“You have to weave the good things you want into your life” is the motto of weavers Viridiana and her husband Jesús, passed down by Viridiana’s ninety-year old great-grandmother who also wove rugs and clothing just as they do today. They live with their extended family in Teotitlán del Valle, Oaxaca, in a sprawling wood and adobe house.
Set into a hillside with views of the mountains across a wide green valley, their home and place of work embodies great-grandma’s wisdom. Bags of raw wool lean against the walls. Bunches of dried plants wait to be ground in a stone mortar and pestle called a molcajete. Elegantly simple hand-made looms sit under an outdoor covered porch, unfinished rugs and skeins of wool resting on the vertical ribbing of white threads waiting for the weavers’ hands. Piles of finished rugs are evidence that here, life is an everyday creative endeavor, asking only for full participation.

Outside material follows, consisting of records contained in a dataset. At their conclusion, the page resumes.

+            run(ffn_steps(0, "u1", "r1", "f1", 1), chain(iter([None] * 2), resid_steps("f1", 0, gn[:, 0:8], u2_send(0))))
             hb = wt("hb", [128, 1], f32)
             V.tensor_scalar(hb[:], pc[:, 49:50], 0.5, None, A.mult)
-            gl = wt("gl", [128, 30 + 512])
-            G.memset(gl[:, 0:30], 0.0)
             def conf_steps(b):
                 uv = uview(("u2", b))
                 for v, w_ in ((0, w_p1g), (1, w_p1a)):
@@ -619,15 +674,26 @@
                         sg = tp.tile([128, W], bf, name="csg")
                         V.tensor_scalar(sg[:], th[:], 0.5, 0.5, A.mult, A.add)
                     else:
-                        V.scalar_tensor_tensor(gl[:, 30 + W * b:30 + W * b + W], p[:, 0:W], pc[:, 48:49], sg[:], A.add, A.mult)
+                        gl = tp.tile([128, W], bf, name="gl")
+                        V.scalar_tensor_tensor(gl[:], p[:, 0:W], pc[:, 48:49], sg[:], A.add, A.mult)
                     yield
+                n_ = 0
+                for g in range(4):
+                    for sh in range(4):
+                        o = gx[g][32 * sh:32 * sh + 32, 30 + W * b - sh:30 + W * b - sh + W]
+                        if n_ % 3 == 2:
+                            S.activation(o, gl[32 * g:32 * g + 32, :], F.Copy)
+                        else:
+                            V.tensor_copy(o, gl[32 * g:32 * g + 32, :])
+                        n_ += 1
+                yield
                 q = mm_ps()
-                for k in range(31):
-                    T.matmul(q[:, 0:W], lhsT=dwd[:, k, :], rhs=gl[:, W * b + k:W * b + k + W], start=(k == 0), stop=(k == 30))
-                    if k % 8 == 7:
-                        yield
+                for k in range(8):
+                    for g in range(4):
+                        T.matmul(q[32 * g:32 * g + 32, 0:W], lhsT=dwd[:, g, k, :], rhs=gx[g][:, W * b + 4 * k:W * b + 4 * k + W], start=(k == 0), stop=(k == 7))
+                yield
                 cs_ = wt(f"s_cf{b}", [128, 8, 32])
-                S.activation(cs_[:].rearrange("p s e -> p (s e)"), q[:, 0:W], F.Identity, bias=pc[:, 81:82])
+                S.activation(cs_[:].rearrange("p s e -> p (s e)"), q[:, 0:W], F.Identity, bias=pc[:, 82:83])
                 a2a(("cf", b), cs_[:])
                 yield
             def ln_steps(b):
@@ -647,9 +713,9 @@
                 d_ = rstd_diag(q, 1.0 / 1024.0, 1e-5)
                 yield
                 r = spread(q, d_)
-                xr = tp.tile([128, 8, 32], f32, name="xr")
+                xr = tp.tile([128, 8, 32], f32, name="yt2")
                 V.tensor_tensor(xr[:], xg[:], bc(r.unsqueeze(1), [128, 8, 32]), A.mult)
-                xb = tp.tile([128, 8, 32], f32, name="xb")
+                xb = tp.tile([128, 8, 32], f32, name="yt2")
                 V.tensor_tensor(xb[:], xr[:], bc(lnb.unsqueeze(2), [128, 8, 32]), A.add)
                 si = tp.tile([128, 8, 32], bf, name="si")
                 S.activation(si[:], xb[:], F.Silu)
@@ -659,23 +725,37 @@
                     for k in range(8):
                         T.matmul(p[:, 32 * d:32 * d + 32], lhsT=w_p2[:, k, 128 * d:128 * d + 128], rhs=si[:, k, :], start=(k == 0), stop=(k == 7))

Everyone helps with the time-consuming processes that precede the actual weaving. High-quality wool must be cleaned, carded, and spun. Native plants, natural minerals, and the dried carcasses of the tiny insect called Cochineal are gathered for the dyes—some color formulas known for centuries, others newly created through experimentation. The spun wool is dyed in large pots over outdoor fires, dried in the sun, and hung like brilliant decorations in the family’s home.
I fell in love with a gray wool shawl the day we visited Viridiana and Jesús. Wearing it on cool nights keeps me deliciously warm, and its handmade artful spirit passed down through generations whispers great-grandmother’s wisdom—to weave a good life is a labor of patience and attention, time and ingenuity, collaboration and love.
During this holiday season, what family wisdom is speaking to you?